→ EXERCISE BRIEF
Provide an exact copy of the lines from the beginning of the records through the line that includes "- TensorE works", and of no others.

☆ ☆ ☆ ☆

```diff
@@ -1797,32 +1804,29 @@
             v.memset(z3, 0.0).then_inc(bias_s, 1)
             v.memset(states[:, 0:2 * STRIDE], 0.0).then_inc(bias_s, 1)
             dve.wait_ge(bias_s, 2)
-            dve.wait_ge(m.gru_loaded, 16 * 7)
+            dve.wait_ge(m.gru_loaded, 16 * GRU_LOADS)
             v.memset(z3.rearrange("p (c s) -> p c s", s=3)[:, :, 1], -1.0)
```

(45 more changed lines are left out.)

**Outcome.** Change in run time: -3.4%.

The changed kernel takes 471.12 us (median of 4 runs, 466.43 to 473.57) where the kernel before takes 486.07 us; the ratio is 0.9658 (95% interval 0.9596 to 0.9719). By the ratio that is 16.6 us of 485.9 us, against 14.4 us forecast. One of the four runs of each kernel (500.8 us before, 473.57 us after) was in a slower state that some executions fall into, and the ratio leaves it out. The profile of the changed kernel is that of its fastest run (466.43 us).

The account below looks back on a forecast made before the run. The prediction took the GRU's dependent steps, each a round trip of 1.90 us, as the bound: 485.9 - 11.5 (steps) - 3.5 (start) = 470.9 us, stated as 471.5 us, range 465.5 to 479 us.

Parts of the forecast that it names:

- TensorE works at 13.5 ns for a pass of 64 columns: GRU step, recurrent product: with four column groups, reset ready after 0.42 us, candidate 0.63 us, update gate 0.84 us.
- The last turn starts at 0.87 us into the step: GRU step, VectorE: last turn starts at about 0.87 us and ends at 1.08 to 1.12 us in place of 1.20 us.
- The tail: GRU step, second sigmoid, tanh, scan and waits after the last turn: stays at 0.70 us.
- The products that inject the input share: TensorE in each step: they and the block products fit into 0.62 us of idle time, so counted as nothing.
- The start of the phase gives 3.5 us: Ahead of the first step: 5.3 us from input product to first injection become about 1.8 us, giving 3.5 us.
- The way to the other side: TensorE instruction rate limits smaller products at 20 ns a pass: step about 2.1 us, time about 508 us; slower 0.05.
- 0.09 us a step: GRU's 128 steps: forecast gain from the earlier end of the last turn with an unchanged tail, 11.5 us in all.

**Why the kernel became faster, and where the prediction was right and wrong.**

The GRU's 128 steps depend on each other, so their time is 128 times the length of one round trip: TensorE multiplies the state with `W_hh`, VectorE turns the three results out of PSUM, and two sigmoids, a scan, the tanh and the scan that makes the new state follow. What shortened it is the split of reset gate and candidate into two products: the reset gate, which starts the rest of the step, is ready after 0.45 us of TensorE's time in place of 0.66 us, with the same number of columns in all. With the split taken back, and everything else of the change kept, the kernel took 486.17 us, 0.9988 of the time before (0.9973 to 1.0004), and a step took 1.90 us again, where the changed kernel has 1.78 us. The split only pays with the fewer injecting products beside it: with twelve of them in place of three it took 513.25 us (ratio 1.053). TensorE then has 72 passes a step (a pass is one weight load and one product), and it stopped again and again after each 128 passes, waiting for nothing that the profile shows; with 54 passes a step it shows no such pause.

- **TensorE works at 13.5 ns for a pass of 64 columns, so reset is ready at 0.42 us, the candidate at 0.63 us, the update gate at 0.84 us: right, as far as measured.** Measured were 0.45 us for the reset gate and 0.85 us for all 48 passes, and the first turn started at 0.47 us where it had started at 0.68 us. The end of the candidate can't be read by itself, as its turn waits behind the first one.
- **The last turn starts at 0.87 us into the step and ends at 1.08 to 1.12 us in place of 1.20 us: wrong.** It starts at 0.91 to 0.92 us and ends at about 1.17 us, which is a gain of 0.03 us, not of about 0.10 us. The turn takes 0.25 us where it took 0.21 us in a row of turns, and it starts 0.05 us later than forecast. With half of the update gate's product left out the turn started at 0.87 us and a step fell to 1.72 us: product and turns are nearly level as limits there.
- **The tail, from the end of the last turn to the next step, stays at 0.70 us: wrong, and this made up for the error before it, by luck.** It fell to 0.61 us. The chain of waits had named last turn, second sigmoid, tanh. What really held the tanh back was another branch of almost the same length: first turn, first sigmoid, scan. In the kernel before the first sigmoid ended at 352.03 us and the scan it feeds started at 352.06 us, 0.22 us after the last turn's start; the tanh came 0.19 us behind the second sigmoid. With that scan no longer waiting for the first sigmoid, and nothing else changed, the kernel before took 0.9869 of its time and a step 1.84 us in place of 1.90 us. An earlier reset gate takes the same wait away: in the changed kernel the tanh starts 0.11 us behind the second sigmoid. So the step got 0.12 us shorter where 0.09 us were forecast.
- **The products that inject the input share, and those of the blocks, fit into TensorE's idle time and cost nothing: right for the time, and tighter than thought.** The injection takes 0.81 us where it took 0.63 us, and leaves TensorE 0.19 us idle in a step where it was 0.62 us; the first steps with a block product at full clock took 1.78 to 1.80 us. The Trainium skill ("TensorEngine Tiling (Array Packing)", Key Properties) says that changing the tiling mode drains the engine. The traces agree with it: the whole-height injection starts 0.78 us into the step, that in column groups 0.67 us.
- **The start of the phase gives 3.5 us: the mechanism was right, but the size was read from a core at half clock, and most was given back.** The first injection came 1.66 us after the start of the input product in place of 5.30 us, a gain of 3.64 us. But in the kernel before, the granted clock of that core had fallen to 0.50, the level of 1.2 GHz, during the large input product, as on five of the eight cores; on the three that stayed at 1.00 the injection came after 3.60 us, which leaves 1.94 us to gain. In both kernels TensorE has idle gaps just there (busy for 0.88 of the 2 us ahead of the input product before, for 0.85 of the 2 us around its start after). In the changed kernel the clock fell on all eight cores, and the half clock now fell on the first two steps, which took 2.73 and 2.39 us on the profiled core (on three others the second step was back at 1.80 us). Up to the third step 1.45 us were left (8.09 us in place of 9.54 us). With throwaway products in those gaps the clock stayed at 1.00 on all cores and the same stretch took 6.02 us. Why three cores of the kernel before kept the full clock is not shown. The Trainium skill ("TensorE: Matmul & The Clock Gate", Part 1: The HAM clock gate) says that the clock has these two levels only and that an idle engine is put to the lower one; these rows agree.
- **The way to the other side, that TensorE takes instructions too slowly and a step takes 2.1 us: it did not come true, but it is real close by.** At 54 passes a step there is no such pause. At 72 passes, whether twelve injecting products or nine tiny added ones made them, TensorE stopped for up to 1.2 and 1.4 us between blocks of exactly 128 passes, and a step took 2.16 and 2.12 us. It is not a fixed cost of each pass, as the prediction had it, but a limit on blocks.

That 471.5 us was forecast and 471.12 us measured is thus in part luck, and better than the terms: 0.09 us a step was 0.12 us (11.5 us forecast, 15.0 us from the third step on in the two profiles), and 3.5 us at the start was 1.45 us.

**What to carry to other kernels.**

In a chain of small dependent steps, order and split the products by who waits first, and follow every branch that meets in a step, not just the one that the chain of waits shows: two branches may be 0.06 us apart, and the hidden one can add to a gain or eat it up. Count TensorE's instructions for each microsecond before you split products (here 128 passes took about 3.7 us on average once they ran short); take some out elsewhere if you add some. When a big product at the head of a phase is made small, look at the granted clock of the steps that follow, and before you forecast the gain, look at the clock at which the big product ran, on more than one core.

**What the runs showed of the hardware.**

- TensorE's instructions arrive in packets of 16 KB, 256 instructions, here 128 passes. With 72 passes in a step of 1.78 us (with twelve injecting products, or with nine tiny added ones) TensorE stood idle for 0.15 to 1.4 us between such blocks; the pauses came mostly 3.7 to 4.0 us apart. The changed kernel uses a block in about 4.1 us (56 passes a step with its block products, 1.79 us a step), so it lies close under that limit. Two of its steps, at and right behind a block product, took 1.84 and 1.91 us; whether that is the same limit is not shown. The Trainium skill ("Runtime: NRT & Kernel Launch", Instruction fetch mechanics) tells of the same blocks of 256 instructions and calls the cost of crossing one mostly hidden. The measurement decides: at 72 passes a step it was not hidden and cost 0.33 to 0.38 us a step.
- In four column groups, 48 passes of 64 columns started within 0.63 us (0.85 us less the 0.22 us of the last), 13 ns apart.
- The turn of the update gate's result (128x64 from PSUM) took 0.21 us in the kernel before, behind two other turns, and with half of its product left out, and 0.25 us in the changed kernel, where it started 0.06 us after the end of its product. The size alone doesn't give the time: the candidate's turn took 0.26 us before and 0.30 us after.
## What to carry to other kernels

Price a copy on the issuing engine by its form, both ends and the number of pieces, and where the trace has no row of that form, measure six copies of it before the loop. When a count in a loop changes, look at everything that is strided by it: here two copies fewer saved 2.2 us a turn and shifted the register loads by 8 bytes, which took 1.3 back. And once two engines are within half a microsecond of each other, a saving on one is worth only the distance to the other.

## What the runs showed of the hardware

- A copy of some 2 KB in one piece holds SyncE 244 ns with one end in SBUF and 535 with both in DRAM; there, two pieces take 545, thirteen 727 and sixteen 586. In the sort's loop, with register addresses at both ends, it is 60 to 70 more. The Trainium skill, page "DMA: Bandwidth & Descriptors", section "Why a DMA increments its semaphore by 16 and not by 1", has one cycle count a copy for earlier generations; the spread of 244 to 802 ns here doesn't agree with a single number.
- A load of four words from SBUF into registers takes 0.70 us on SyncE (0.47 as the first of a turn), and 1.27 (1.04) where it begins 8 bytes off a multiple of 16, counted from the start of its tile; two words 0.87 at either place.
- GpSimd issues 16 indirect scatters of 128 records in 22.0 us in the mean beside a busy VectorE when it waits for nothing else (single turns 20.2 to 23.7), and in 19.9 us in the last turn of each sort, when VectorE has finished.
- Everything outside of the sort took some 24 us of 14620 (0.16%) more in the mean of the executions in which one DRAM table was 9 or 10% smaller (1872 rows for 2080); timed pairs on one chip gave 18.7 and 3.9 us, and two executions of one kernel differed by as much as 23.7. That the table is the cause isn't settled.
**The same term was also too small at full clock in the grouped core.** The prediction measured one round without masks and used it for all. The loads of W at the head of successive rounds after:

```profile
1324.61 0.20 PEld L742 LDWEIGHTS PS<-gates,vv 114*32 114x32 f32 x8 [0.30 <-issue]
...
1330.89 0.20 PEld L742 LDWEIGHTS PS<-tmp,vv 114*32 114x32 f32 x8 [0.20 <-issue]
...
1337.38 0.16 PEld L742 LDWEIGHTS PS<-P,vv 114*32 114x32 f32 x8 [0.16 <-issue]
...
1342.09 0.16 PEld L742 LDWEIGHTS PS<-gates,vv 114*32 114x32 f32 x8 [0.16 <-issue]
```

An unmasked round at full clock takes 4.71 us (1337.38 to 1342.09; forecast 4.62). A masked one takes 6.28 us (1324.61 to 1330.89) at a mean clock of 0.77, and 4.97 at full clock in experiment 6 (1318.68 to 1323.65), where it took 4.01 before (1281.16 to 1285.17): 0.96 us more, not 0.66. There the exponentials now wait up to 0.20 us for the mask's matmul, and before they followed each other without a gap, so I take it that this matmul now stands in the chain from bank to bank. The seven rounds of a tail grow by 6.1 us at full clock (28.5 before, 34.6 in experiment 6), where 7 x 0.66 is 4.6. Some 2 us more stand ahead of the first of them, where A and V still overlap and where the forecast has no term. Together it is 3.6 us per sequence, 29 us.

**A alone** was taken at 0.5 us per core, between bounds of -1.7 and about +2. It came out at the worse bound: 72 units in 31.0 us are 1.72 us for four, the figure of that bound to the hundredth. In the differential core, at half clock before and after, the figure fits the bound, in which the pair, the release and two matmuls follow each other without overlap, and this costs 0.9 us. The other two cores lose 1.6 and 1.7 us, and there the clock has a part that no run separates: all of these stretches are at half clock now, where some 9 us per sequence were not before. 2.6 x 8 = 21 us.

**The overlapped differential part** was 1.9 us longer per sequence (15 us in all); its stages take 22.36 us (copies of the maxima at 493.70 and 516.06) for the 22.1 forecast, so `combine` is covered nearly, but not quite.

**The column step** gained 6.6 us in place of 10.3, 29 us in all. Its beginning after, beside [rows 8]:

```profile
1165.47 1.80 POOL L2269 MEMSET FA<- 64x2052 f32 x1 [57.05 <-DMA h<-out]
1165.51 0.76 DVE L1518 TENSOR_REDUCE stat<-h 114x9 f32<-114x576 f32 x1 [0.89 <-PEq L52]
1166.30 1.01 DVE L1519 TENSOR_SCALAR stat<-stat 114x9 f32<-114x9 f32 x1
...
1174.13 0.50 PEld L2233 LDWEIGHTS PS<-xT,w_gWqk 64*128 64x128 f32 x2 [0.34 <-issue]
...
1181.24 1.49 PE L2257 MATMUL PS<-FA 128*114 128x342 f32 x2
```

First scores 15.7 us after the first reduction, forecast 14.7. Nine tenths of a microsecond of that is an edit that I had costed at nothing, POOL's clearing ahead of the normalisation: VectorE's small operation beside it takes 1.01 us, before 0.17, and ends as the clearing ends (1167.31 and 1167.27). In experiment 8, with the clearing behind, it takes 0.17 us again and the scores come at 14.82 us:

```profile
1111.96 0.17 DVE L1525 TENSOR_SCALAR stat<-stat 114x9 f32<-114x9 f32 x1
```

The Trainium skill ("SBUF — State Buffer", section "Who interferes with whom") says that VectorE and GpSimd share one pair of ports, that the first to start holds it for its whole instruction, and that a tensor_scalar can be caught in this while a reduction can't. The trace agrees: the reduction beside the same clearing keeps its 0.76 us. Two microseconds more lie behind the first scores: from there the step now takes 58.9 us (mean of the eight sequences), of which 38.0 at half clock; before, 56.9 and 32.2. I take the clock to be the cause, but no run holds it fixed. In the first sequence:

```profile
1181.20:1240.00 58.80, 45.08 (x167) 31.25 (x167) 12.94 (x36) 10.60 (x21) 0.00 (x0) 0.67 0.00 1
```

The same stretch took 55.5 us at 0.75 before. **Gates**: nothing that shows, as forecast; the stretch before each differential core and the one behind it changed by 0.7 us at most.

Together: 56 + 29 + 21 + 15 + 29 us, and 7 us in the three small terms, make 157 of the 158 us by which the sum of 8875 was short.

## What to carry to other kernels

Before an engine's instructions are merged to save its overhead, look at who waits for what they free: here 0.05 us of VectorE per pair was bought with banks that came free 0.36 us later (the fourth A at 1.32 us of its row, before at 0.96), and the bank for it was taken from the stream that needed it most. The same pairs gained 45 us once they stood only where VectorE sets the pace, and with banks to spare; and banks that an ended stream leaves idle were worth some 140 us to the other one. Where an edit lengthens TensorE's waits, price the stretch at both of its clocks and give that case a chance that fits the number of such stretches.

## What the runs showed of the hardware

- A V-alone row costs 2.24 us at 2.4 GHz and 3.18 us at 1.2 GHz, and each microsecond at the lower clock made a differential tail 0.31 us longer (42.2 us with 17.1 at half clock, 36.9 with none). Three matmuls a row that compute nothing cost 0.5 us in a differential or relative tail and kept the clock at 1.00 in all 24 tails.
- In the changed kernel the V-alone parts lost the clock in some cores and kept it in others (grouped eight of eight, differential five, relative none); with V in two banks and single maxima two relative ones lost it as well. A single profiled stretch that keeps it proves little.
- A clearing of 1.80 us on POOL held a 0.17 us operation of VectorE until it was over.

☆ ☆ ☆ ☆

→ EXERCISE OUTPUT
```diff
@@ -1797,32 +1804,29 @@
             v.memset(z3, 0.0).then_inc(bias_s, 1)
             v.memset(states[:, 0:2 * STRIDE], 0.0).then_inc(bias_s, 1)
             dve.wait_ge(bias_s, 2)
-            dve.wait_ge(m.gru_loaded, 16 * 7)
+            dve.wait_ge(m.gru_loaded, 16 * GRU_LOADS)
             v.memset(z3.rearrange("p (c s) -> p c s", s=3)[:, :, 1], -1.0)
```

(45 more changed lines are left out.)

**Outcome.** Change in run time: -3.4%.

The changed kernel takes 471.12 us (median of 4 runs, 466.43 to 473.57) where the kernel before takes 486.07 us; the ratio is 0.9658 (95% interval 0.9596 to 0.9719). By the ratio that is 16.6 us of 485.9 us, against 14.4 us forecast. One of the four runs of each kernel (500.8 us before, 473.57 us after) was in a slower state that some executions fall into, and the ratio leaves it out. The profile of the changed kernel is that of its fastest run (466.43 us).

The account below looks back on a forecast made before the run. The prediction took the GRU's dependent steps, each a round trip of 1.90 us, as the bound: 485.9 - 11.5 (steps) - 3.5 (start) = 470.9 us, stated as 471.5 us, range 465.5 to 479 us.

Parts of the forecast that it names:

- TensorE works at 13.5 ns for a pass of 64 columns: GRU step, recurrent product: with four column groups, reset ready after 0.42 us, candidate 0.63 us, update gate 0.84 us.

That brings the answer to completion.